TOKYO (AFP) - Japanese cosmetics giant Kanebo faces a tough battle repairing its brand image with consumer confidence at "rock bottom" after its products left ugly blotches on customers' faces, observers say.
Japan's second-largest cosmetics firm - more than a century old and with its reputation for quality now in tatters - can recover, they say, but it has to move swiftly and surely.
Kanebo's travails are the latest in a long line of public relations disasters that have felled companies of all sizes.
Among the casualties are Boeing's troubled Dreamliner jet and automaker Toyota, which was forced to recall millions of cars in recent years over safety issues.
A tainted milk scandal in China that left six children dead and sickened more than 300,000 badly scarred the country's dairy industry.
Key to surviving brand-damaging episodes is a quick response that is transparent and genuine, public relations experts say.
"Don't simply broadcast information - like many Japanese companies do - but promote two-way communication with all stakeholder groups" including customers, said Daniel Fath, vice president of Tokyo-based Total Communications System.
"Handled properly, a traumatic crisis becomes a valuable learning experience that ultimately strengthens a company's relationships with its stakeholders."
In an effort to put a stop to a spiralling PR disaster, Kanebo's president went before the cameras this week to apologise to customers.
They included nearly 10,000 people left with uneven pigmentation after using its skin-whitening creams, which are popular among women across Asia in search of lighter tones.
The embattled executive pledged to overhaul safety controls at the company while temporarily cutting his salary and that of other senior executives.
But his bid to defuse the situation came as a team of external experts appointed by the firm said it had been late in issuing the recall.
The decision to pull their products from shelves came months after officials had received warnings from doctors who suspected a link between patients suffering skin blotches and the firm's products.

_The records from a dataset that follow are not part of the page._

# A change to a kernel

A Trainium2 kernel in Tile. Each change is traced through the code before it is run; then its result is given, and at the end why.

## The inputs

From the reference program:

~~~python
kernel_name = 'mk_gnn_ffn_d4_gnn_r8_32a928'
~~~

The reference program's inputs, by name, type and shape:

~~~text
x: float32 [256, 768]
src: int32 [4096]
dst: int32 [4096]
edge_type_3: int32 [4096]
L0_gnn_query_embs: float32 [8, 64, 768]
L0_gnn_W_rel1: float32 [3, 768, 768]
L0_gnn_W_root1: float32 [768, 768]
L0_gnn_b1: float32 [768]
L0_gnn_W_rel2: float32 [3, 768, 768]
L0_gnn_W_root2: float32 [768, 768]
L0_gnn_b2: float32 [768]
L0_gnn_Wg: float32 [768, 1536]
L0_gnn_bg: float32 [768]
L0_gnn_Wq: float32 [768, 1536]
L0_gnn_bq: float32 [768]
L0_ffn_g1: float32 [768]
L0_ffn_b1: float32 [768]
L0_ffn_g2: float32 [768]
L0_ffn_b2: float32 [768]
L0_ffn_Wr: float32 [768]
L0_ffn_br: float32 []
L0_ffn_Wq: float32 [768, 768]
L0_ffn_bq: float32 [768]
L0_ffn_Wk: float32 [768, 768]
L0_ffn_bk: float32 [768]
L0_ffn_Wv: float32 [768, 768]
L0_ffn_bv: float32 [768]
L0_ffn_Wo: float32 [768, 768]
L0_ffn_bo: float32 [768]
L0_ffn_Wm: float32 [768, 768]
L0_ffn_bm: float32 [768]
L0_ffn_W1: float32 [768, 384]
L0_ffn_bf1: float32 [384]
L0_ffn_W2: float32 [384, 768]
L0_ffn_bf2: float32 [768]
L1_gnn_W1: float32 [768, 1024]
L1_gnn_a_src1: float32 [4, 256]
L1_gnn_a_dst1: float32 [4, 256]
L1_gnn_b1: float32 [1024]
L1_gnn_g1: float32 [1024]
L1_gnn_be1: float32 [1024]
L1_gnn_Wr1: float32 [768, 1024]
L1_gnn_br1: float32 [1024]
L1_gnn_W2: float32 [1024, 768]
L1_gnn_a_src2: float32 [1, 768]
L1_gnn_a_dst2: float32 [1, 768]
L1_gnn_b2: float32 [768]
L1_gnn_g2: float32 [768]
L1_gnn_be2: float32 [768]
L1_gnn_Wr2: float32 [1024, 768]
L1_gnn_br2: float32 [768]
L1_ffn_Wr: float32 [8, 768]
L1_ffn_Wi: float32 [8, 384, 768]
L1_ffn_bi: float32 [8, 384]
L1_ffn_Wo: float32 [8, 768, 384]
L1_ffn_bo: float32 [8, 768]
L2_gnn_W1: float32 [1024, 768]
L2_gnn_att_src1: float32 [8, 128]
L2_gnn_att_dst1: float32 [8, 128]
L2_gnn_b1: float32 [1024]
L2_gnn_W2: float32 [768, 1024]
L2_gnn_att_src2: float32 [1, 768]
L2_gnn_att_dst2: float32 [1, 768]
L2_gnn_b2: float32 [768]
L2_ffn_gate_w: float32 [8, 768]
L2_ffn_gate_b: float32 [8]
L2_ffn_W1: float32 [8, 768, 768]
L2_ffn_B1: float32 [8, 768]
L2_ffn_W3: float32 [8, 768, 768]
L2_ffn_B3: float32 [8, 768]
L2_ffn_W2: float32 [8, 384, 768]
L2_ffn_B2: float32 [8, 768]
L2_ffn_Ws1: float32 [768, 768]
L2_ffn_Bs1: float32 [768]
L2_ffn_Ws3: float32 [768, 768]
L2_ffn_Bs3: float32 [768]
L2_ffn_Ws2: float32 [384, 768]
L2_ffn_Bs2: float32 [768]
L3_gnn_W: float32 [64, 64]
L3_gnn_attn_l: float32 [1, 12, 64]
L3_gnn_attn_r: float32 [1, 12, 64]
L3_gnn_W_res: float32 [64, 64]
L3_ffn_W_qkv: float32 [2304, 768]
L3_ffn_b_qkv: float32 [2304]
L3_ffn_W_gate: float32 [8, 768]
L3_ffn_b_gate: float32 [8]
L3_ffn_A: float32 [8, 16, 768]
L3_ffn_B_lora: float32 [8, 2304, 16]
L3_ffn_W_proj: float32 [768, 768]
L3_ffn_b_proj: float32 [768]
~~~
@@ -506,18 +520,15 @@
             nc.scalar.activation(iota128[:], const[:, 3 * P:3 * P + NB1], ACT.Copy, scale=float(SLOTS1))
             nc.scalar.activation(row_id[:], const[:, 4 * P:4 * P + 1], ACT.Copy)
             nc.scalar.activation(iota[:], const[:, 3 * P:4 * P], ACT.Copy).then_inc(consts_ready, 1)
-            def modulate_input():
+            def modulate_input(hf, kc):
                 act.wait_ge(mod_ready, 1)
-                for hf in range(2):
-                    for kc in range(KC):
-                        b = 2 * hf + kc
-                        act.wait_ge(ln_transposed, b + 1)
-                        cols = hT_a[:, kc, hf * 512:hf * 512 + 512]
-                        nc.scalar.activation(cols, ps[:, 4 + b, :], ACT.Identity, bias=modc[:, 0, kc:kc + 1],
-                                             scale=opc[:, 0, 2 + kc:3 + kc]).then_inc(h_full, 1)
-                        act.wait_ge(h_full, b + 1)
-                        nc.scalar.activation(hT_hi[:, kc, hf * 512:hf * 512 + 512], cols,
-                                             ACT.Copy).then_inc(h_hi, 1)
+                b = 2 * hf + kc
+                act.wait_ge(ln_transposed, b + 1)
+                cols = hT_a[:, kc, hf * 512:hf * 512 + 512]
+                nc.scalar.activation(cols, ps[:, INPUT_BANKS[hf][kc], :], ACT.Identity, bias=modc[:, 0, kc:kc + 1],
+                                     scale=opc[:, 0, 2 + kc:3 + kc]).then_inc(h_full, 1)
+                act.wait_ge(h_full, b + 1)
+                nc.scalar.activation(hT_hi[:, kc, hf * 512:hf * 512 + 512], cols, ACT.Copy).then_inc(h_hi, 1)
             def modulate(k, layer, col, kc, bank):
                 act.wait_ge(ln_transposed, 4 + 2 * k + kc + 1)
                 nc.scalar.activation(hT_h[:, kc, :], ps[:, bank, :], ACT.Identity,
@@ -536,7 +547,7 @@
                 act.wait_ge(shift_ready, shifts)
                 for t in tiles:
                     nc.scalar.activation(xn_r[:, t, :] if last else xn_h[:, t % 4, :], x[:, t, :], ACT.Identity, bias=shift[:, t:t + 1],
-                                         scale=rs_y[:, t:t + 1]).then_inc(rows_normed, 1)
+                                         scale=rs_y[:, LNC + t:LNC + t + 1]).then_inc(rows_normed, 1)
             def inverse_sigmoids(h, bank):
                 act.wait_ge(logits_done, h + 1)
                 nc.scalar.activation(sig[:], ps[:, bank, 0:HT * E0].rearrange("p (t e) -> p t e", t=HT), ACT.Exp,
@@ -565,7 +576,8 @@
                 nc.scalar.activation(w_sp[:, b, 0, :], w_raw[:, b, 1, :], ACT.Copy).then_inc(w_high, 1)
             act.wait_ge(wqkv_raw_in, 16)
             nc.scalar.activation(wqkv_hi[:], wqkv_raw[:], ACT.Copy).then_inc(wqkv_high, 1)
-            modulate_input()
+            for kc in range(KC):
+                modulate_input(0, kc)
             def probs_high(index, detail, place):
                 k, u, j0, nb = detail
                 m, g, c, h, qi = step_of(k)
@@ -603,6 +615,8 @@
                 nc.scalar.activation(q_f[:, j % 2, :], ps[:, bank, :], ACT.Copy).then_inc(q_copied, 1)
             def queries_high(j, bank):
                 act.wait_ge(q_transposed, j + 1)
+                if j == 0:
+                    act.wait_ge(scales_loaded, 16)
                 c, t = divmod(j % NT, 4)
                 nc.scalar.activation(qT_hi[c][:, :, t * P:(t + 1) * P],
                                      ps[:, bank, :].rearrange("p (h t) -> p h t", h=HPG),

The company - whose brands include Blanchir Superior and Sensai - failed to take early measures and was "obsessed with the idea that the skin discolouration was a disease", said Hideki Nakagome, a lawyer who is heading the probe.
Kanebo's image "has nose-dived to rock bottom", said Yasuko Kono, secretary general of Consumers Japan.
Underscoring the challenges that lie ahead, 51-year-old Mikako Ando said she was relieved at her own brand choices.
"I feel lucky that I don't use Kanebo's products," she told AFP as she strolled in Tokyo's fashionable Ginza district.
Communicating through social media such as Twitter and Facebook is another important way to get the company's message out as it works its way through a crisis, said Rachel Catanach, senior partner and managing director at FleishmanHillard Hong Kong.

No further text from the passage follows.